« Not So Sure About Hands Free »

As you can read in the previous entry, I had my reservations about the whole hands free phone dealio in the car. I used my first Bluetooth bud for a couple days then found I hated it, so I swapped it out for one that simply hung over my ear rather than plugged in. I do like the newer one better since I don't have my ear blocked on one side, with the resulting sense of disorientation that you have when one ear is clogged. But then there is this:

Even though the thing is simpler to use and more comfortable, would you believe that in two instances—spaced by a few days—there have been drivers who have done some colossally stupid lane changes in front of me. And this while I was on the phone with Kelli on both occasions!

One day I was on a road that has three lanes plus the left turn lane. I was in the middle travel lane. Some driver decided that the left turn lane was not for him and that he really wanted to make a right turn at the same intersection, so he slashed clear across all lanes to do that. Had I not swerved, I might have T-boned him as he was cutting almost perpendicularly across my lane. All this was going on at maybe 40 miles an hour. That car would have been doomed if I were to have hit him. I was talking to Kelli and I watched this joker start his maneuver but it was so surreal to see someone do something so stupid and dangerous as if he were the only driver on the road. There was a moment where I realized what had happened then the flow of profanity began, and I realized that I was still on the phone, and was for a moment puzzled why Kelli was not responding to the whole thing. Duh, she wasn't in the car, but her voice was closer than if we were in person!

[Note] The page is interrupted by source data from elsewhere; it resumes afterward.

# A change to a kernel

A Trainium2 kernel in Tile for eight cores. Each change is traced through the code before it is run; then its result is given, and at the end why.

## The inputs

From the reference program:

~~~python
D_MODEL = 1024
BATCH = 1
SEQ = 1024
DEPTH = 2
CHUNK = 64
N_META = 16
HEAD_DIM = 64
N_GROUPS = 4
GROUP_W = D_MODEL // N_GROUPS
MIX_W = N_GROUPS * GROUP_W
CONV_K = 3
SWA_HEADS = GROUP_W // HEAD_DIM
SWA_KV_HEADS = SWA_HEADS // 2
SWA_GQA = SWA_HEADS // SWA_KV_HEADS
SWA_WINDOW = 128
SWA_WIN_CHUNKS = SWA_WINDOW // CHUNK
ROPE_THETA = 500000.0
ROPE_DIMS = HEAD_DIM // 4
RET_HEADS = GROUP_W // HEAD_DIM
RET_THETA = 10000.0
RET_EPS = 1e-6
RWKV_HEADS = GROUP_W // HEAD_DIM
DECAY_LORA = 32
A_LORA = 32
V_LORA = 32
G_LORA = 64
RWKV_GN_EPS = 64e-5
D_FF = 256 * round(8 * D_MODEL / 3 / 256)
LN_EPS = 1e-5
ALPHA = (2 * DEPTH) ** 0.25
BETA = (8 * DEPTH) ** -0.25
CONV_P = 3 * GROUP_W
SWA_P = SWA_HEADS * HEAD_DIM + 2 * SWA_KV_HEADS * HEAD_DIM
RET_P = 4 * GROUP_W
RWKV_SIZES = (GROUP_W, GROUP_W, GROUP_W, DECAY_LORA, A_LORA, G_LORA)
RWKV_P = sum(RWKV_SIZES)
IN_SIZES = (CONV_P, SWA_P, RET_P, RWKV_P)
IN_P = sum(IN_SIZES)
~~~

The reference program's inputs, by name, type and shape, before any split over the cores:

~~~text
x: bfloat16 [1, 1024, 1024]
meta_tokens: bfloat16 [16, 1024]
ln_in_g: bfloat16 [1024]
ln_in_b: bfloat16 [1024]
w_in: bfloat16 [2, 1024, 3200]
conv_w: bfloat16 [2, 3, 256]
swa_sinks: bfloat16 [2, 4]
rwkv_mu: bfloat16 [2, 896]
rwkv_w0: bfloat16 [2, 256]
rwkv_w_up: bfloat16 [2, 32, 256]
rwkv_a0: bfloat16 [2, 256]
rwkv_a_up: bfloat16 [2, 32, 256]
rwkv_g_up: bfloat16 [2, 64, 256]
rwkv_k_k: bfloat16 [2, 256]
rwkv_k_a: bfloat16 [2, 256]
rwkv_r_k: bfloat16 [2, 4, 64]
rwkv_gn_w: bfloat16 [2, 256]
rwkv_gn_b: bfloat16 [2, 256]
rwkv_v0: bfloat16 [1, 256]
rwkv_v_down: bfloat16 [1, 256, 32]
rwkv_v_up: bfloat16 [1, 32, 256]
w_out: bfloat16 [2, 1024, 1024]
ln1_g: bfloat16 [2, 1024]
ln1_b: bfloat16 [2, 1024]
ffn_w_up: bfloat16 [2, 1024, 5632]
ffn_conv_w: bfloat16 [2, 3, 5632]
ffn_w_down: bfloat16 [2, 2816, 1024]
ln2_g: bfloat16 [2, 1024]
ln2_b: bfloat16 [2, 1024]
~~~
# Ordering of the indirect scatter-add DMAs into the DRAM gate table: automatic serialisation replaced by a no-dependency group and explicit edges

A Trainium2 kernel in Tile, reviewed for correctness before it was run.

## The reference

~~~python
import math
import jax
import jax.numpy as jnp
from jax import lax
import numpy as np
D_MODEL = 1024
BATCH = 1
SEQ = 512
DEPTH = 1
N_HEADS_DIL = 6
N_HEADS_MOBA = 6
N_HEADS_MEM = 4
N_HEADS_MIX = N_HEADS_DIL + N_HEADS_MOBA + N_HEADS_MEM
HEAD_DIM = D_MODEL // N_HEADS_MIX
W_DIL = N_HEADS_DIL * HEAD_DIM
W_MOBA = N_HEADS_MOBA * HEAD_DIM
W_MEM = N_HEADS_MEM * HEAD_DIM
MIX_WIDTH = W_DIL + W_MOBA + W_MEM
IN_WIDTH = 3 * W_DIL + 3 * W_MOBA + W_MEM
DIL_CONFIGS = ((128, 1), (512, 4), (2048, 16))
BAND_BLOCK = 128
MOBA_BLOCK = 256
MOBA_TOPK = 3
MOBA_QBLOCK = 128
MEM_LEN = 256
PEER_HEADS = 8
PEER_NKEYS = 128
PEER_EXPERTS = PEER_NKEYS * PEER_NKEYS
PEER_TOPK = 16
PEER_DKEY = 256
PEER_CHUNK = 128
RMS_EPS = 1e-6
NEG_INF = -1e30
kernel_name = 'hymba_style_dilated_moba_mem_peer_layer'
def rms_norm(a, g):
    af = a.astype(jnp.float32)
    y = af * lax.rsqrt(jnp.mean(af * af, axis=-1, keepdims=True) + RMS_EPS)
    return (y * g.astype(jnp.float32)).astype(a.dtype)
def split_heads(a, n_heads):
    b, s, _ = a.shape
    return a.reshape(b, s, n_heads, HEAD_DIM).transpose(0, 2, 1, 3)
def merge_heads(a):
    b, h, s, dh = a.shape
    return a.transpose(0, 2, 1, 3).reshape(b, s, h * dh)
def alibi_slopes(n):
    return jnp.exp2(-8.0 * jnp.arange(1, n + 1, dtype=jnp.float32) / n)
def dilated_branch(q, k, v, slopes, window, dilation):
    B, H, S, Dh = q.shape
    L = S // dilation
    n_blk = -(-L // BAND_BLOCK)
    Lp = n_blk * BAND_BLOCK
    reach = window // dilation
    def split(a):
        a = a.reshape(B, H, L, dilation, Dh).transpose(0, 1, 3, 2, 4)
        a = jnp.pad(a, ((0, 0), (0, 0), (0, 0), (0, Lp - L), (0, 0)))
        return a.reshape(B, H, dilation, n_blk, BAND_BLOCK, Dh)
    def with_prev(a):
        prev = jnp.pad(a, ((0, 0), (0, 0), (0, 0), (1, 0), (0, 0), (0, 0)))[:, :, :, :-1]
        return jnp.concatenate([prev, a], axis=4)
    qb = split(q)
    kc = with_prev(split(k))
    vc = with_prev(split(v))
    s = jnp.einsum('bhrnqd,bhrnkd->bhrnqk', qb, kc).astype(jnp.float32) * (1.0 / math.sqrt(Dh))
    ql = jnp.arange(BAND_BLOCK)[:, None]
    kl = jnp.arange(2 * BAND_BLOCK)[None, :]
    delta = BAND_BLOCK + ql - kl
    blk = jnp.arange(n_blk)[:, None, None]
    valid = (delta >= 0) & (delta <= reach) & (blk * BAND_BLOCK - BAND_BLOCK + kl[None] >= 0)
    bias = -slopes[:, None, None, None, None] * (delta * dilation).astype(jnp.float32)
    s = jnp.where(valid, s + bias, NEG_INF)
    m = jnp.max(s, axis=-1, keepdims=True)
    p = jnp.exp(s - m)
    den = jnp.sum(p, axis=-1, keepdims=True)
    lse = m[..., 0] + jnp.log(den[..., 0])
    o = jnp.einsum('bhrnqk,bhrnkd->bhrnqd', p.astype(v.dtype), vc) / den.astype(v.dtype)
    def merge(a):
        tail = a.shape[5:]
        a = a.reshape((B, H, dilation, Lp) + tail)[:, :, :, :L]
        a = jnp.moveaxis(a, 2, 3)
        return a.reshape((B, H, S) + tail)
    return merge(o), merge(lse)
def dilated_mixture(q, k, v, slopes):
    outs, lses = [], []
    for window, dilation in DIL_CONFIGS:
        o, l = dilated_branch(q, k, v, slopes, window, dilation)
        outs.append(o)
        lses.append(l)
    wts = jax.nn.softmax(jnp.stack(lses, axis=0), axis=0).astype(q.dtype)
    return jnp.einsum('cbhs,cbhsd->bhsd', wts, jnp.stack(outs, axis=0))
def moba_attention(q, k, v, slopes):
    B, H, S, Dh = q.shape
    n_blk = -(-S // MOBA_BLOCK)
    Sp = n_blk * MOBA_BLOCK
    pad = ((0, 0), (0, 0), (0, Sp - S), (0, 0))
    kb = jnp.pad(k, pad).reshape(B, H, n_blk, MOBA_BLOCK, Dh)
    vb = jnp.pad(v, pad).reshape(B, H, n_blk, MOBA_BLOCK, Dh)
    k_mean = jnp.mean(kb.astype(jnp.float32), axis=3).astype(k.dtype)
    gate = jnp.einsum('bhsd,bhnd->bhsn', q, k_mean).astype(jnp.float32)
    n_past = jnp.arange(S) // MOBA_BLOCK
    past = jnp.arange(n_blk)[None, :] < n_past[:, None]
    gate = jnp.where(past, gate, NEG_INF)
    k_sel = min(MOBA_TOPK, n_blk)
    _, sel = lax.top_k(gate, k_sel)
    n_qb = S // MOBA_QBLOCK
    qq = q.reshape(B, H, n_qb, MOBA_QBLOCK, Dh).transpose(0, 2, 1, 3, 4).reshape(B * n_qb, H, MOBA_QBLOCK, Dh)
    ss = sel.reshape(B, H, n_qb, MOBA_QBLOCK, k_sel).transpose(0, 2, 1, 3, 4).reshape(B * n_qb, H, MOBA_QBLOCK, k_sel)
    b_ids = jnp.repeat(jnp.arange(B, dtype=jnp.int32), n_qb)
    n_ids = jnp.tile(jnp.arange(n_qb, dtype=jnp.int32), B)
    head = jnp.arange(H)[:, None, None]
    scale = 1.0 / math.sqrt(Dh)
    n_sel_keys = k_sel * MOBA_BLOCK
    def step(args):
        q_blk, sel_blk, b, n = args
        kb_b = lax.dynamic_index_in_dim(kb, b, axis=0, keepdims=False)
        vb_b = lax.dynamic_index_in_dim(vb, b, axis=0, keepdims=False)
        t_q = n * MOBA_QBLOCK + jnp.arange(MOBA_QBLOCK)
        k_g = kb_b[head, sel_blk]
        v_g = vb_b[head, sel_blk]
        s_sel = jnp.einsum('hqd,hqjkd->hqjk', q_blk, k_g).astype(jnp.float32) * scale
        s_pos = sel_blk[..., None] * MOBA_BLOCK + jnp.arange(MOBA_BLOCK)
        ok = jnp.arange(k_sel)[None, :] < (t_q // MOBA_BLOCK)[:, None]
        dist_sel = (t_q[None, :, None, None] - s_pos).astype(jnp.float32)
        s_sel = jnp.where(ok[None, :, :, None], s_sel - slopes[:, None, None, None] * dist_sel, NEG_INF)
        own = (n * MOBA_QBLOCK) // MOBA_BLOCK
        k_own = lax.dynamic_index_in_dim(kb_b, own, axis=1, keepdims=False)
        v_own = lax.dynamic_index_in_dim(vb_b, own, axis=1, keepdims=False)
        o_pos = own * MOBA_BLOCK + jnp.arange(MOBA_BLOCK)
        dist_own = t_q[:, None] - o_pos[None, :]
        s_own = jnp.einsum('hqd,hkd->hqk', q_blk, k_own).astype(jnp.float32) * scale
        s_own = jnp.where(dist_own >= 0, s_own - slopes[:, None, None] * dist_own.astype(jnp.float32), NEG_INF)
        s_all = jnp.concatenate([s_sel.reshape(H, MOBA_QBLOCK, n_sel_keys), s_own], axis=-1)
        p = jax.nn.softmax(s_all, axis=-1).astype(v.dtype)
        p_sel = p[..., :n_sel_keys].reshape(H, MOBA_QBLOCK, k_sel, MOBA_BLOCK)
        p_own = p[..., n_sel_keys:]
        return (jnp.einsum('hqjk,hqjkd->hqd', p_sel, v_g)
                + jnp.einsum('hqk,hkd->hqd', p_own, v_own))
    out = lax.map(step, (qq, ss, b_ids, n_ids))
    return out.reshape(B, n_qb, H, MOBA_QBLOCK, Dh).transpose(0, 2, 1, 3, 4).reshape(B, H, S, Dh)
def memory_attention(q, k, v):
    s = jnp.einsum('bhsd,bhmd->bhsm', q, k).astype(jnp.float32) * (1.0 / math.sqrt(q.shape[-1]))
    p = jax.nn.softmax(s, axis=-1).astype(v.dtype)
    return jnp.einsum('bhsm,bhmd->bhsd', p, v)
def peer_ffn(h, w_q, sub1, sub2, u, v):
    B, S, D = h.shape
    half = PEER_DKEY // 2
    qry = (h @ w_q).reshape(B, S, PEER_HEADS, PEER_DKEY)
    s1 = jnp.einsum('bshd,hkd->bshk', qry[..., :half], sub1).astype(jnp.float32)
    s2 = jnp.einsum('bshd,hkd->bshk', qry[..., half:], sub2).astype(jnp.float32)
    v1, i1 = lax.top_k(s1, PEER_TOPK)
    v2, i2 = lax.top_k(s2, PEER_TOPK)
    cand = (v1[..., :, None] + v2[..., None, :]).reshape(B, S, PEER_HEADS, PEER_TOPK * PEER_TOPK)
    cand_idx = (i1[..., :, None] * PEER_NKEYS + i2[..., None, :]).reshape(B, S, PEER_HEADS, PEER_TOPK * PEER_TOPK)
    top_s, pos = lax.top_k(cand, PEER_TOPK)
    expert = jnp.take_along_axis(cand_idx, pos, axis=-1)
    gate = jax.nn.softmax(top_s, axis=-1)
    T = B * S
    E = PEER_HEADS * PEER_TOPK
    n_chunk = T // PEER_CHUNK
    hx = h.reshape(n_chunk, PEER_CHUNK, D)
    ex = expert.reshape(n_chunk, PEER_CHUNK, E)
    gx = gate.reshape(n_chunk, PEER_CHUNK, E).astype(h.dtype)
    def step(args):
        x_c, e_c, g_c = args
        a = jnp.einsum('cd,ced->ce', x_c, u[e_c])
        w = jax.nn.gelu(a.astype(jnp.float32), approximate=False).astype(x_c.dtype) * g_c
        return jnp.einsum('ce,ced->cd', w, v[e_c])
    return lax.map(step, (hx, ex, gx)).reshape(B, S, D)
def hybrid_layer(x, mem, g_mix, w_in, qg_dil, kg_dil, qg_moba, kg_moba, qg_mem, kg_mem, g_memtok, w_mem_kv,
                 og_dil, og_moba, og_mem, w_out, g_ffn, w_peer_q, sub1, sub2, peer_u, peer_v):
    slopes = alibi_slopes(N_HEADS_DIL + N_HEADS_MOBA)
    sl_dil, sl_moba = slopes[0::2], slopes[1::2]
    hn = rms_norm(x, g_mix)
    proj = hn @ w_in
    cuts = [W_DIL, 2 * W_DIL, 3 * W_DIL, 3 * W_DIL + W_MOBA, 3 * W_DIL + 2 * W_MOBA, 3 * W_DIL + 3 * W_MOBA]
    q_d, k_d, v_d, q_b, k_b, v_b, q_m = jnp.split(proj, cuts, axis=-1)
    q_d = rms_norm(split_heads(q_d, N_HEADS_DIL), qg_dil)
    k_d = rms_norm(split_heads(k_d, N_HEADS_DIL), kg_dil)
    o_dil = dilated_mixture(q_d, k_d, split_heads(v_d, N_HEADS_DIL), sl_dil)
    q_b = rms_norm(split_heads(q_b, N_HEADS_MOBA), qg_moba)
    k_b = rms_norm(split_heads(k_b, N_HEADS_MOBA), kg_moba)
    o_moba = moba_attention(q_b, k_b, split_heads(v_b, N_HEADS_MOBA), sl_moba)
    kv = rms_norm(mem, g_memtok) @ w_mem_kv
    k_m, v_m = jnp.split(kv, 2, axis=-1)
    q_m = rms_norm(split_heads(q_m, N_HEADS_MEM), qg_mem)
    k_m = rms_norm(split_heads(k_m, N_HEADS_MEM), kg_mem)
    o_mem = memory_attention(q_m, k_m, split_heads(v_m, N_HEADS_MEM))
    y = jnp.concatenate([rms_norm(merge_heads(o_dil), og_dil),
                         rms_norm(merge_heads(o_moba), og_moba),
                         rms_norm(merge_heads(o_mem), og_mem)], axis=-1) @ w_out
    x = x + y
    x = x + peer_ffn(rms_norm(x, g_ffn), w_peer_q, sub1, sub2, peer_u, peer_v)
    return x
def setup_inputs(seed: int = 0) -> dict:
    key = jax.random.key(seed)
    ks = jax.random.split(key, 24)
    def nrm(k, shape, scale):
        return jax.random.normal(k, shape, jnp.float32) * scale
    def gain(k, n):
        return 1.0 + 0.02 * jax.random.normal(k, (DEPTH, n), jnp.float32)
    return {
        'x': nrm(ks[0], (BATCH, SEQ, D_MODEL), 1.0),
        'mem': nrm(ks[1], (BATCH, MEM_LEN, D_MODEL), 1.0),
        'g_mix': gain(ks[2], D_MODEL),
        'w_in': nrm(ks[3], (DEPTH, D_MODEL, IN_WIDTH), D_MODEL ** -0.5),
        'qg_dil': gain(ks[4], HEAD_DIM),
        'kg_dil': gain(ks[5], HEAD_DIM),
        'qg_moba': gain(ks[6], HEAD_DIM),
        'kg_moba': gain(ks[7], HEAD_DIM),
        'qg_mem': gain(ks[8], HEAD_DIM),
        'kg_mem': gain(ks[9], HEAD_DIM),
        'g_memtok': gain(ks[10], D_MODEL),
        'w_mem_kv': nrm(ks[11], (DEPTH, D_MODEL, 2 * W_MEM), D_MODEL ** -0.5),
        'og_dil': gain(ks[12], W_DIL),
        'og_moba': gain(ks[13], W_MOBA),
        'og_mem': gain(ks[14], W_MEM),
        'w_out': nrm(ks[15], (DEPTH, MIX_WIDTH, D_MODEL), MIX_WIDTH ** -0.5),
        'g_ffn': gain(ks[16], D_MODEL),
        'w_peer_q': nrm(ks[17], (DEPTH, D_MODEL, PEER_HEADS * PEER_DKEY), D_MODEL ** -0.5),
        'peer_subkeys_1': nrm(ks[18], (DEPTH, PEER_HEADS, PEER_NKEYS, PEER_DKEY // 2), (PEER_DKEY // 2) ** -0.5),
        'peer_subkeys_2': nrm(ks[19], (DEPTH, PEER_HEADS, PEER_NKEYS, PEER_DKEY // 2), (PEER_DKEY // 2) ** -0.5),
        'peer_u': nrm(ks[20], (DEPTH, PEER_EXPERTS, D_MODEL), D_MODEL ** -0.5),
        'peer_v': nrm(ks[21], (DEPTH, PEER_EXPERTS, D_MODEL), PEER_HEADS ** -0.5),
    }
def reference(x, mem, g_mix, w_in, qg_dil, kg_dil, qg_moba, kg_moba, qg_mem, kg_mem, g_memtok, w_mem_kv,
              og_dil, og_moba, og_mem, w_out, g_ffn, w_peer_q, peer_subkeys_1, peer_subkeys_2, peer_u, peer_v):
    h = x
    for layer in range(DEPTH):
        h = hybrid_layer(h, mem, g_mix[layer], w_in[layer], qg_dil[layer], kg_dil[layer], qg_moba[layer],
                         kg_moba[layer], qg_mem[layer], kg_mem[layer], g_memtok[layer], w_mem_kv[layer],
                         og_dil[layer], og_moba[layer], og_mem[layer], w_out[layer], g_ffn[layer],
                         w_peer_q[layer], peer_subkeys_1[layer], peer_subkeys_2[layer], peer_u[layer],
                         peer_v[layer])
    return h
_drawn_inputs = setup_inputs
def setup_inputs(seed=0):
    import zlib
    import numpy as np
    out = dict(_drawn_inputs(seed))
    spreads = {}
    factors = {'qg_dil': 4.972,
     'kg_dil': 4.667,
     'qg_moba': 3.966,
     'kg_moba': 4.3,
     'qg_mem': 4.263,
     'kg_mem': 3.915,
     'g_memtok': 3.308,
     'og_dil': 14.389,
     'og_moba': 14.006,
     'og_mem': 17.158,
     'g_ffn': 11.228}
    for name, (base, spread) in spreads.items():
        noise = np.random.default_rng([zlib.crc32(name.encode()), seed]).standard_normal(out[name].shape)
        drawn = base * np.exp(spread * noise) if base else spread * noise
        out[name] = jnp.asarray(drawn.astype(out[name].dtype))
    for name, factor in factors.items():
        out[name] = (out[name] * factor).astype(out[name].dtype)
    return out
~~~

Then, just a couple days later—again on the phone with Kelli—almost the same thing happened in mirror image, though at a greater speed just as I was exiting the freeway. This new driver was poised to zoom down the exit ramp to the right and he had just passed the point where the exit ramp itself splits into two destinations. He decided that that was a fine time to try to make a swift cut into my lane, something that was close enough to equate to into my fender. This time I was also pretty dumbstruck at the business of such an outrageous maneuver coinciding with the few short minutes I talk to my wife on the phone. Again, it was a moment of pause after the fact to realize that while I heard her voice, she wasn't there to see it, and so it was that my talk was interrupted but not as if it had happened in person.

I don't know. I think it was genuinely dumb luck to have idiots cut me off like that, but I suppose that statistically, since I drive most of the day, it will happen that way whether I am on the phone or not. But like I expected, there is something new to worry about now that I have to approach using the phone differently. Sure, the Bluetooth is one button stuff, and has voice dialing and I don't need to hang up to end a call. But it is odd because at least the old way made it clear to my brain that I was on a phone call because my hand had to hold something that behaved like a phone. Now it is odd talking like on a phone but not holding one.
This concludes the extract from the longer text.